И вот, когда между основным блюдом и десертом наступила небольшая пауза, Эльза положила ложку, посмотрела на Людвига, потом на всех собравшихся и сказала. Чётко, ясно, без намёков и аллегорий, как произносят самый важный в жизни приговор.
– Я беременна.
Слова повисли в воздухе, на мгновение заглушив даже лепет Оскара.
Людвиг замер с поднесённым ко рту куском хлеба. Его глаза уставились на жену, в них читалось сначала полное непонимание, а потом – медленно нарастающая, оглушительная волна осознания. Он опустил хлеб. Его рука потянулась через стол, чтобы накрыть её руку.
– Эльза... – прошептал он, и в его голосе была вся вселенная – и страх, и надежда, и бесконечная нежность.
Йохан и Анна переглянулись. Они уже знали. И в их взгляде не было удивления, было лишь тихое, торжественное принятие. Ещё один кирпичик в стене их будущего.
Фрау Хубер фыркнула, но в её фырканье слышалось одобрение.
– Ну ,вот ,опять. А то тут один Оскар орёт, нехватку громкости чувствую. Будет ему пара.
Мария смотрела на Эльзу и улыбалась своей редкой, по-настоящему детской улыбкой. Она не сказала «я знала». Она просто видела, как сбывается её диагноз – диагноз жизни.
Григорий, сидевший в своём углу, наблюдал за этой сценой. И в его глазах, помимо привычной тени прошлого, мелькнуло нечто новое – понимание. Понимание того, что пока в этом доме рождаются дети и строятся планы на мирное будущее, война проиграна навсегда. В самой своей основе.
Людвиг сжал руку Эльзы.
– Значит, так, – сказал он, и его голос дрожал, но был твёрдым. – Будущее... оно уже наступает. И мы его построим.

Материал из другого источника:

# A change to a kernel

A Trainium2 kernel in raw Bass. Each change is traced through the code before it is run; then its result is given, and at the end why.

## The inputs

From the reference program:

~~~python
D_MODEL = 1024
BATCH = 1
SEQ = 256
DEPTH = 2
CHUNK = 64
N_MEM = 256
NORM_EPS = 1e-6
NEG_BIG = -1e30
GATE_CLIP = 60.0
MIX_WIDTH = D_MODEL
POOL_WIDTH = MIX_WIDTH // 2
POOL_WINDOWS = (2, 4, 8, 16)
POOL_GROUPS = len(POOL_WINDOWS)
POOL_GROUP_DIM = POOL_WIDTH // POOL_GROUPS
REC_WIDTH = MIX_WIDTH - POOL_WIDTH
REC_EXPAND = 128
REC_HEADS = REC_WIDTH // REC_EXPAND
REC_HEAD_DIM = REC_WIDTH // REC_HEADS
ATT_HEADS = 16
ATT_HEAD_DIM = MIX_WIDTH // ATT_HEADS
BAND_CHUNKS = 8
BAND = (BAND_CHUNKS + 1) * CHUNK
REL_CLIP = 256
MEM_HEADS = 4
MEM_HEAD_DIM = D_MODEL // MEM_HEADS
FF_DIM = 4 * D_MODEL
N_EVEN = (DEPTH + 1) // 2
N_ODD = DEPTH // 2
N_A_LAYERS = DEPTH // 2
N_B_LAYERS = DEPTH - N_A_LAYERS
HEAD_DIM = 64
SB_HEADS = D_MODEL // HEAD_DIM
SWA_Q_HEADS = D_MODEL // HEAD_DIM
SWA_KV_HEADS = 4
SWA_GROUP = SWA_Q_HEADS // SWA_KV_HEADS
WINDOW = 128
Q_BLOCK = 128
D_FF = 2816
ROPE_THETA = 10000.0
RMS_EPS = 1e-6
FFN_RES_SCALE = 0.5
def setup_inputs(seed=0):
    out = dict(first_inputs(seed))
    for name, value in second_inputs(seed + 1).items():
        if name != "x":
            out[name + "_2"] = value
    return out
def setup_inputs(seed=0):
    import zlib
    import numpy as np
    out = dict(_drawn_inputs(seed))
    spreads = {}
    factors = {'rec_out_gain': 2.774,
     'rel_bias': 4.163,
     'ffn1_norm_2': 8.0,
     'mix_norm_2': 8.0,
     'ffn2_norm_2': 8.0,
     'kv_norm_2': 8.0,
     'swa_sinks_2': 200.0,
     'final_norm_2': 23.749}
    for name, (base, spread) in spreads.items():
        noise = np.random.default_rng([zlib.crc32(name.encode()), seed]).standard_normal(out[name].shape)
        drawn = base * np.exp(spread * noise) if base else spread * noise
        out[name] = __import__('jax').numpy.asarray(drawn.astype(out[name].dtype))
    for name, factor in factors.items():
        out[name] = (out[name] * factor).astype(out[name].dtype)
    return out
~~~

Йохан кивнул, глядя на свою семью. Его планы о расширении завода, о будущем бизнесе вдруг обрели новый, глубочайший смысл. Всё это он делал для них. Для Виктории. Для Оскара. Для этого ещё не рождённого ребёнка. И для всех, кто, как и они, заслужил право на жизнь после войны.
Запись в «Криптозое»:
«...Вечер. Планы и жизнь.
Сегодня за ужином Эльза сказала. Чётко. Просто. «Я беременна».
И в этом одном предложении оказалось заключено всё. Все наши стратегии, все наши «тихие войны», все планы по расширению завода.

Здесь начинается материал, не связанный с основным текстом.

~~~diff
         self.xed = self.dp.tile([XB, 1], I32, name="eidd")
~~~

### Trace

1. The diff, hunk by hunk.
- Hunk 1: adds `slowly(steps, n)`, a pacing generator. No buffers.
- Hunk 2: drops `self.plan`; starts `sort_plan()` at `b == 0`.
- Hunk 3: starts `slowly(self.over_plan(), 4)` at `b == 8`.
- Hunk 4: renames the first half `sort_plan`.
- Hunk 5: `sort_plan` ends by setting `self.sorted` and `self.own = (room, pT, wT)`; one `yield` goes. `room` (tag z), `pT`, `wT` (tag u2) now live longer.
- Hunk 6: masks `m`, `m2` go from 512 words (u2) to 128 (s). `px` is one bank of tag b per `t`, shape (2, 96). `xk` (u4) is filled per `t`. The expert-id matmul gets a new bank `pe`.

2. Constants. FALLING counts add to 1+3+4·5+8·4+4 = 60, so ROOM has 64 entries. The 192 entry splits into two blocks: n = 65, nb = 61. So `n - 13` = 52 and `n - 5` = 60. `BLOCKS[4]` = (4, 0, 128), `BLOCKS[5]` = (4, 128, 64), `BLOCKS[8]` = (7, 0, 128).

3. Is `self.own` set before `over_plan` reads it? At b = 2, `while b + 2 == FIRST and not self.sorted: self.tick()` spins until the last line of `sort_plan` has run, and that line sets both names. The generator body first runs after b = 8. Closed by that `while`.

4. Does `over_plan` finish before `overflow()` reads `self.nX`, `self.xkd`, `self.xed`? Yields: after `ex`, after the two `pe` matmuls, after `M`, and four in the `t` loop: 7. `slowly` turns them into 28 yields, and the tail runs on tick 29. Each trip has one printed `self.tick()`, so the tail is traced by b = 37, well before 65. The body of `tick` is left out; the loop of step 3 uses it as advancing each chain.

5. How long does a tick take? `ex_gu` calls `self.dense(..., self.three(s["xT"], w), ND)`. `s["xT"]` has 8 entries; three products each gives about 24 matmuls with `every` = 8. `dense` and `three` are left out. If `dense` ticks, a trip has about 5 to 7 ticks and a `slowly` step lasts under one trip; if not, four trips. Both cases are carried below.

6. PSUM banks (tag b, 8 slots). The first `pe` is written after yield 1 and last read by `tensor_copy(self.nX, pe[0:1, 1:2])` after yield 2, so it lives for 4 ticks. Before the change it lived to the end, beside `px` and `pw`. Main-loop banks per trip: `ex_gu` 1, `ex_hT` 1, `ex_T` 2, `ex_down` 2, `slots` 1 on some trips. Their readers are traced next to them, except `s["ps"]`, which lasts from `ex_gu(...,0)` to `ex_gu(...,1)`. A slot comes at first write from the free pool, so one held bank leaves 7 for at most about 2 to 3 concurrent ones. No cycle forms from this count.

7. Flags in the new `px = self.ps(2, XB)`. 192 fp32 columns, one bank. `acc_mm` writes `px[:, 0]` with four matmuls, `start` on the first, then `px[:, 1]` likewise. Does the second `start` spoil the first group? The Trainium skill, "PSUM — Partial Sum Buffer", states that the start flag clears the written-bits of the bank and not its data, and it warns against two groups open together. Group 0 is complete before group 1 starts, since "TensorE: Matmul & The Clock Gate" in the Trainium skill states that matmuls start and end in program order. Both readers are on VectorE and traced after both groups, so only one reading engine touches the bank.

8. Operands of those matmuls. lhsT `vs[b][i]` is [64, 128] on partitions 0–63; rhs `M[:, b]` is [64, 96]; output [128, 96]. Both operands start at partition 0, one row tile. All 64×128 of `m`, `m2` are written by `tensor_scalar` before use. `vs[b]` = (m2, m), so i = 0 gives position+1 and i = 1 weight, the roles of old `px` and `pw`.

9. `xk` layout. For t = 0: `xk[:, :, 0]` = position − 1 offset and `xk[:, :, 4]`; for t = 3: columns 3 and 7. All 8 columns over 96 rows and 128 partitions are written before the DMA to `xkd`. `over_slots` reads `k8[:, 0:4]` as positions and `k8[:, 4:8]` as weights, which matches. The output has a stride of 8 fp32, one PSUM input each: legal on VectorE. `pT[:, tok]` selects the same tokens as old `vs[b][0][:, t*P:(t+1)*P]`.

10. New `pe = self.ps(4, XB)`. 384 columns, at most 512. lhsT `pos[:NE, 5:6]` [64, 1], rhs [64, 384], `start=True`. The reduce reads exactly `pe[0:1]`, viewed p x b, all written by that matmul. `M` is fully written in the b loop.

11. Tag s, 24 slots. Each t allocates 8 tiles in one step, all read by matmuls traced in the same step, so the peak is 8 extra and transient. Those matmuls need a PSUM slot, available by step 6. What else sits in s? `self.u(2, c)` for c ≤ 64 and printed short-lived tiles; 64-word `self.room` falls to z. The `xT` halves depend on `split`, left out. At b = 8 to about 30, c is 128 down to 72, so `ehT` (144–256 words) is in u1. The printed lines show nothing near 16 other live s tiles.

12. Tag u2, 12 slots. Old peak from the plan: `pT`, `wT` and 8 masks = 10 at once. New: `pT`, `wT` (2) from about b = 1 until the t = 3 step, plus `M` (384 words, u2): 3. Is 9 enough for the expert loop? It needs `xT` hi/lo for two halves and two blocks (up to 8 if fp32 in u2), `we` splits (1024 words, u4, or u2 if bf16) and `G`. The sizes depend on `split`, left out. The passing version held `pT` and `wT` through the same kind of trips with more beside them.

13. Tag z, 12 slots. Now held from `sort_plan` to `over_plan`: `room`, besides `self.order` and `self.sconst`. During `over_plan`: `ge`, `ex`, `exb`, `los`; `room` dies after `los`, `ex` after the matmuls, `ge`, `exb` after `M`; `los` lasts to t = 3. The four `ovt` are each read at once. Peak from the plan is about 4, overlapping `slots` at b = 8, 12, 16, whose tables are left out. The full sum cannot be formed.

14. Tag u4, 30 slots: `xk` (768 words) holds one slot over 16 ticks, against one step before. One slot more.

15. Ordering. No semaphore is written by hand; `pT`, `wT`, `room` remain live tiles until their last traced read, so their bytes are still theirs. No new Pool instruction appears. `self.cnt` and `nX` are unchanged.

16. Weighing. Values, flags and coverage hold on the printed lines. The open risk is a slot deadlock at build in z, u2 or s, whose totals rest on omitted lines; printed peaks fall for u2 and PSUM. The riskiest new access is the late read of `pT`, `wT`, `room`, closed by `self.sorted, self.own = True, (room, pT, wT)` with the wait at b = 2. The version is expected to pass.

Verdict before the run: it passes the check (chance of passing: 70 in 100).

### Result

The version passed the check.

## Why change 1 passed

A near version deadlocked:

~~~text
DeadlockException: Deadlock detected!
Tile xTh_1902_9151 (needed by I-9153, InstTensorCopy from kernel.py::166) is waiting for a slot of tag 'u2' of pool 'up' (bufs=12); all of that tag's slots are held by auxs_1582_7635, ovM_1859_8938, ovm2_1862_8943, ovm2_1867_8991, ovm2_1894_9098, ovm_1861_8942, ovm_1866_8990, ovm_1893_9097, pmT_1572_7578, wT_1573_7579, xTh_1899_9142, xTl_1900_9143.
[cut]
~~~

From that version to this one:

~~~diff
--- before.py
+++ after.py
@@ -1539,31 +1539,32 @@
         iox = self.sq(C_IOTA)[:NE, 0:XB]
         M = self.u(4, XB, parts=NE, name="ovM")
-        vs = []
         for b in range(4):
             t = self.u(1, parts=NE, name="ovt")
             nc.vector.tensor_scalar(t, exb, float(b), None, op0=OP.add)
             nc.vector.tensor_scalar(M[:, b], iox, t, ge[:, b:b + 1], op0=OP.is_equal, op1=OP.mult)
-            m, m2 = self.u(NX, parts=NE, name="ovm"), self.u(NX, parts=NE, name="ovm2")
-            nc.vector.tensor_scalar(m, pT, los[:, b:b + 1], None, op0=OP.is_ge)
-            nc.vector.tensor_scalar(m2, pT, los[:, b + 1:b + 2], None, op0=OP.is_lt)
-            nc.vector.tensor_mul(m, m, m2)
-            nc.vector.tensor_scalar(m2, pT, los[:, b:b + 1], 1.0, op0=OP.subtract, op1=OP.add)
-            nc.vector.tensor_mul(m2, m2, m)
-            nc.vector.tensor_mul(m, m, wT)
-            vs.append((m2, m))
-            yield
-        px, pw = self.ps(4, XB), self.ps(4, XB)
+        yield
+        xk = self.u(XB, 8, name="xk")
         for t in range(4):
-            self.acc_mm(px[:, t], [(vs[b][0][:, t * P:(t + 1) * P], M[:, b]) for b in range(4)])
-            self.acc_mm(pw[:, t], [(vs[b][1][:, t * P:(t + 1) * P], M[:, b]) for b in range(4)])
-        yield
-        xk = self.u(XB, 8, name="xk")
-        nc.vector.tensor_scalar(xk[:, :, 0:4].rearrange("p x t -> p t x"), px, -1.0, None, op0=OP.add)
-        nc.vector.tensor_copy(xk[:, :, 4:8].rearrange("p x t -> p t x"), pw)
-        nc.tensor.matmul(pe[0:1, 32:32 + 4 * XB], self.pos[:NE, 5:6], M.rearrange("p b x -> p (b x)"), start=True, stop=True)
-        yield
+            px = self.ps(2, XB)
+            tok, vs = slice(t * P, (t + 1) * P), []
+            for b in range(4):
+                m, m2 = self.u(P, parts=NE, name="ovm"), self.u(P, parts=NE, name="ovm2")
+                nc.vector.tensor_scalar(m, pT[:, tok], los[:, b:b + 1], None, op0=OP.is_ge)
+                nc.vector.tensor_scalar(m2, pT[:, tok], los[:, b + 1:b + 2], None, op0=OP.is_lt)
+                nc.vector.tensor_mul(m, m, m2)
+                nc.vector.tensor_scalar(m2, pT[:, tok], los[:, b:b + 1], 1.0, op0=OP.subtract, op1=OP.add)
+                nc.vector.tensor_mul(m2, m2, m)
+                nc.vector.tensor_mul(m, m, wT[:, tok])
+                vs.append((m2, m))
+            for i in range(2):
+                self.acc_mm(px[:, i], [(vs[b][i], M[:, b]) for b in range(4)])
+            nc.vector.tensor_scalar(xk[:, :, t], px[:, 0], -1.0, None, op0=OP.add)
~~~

Всё это – для них. Для детей, которые придут в этот мир после нас. Для будущего, которое мы должны им обеспечить.
Людвиг был потрясён, но в его глазах я увидел не страх, а решимость. Решимость строить, созидать, обеспечивать.
Наш муравейник больше не просто выживает. Он растёт. Вширь, как завод, о котором я говорил с Людвигом. И вглубь, как эта новая жизнь, зародившаяся в Эльзе.
Война отступает. А жизнь – наступает. И мы на её острие. С нашими планами, нашими детьми и нашей непоколебимой верой в то, что будущее стоит того, чтобы за него бороться.»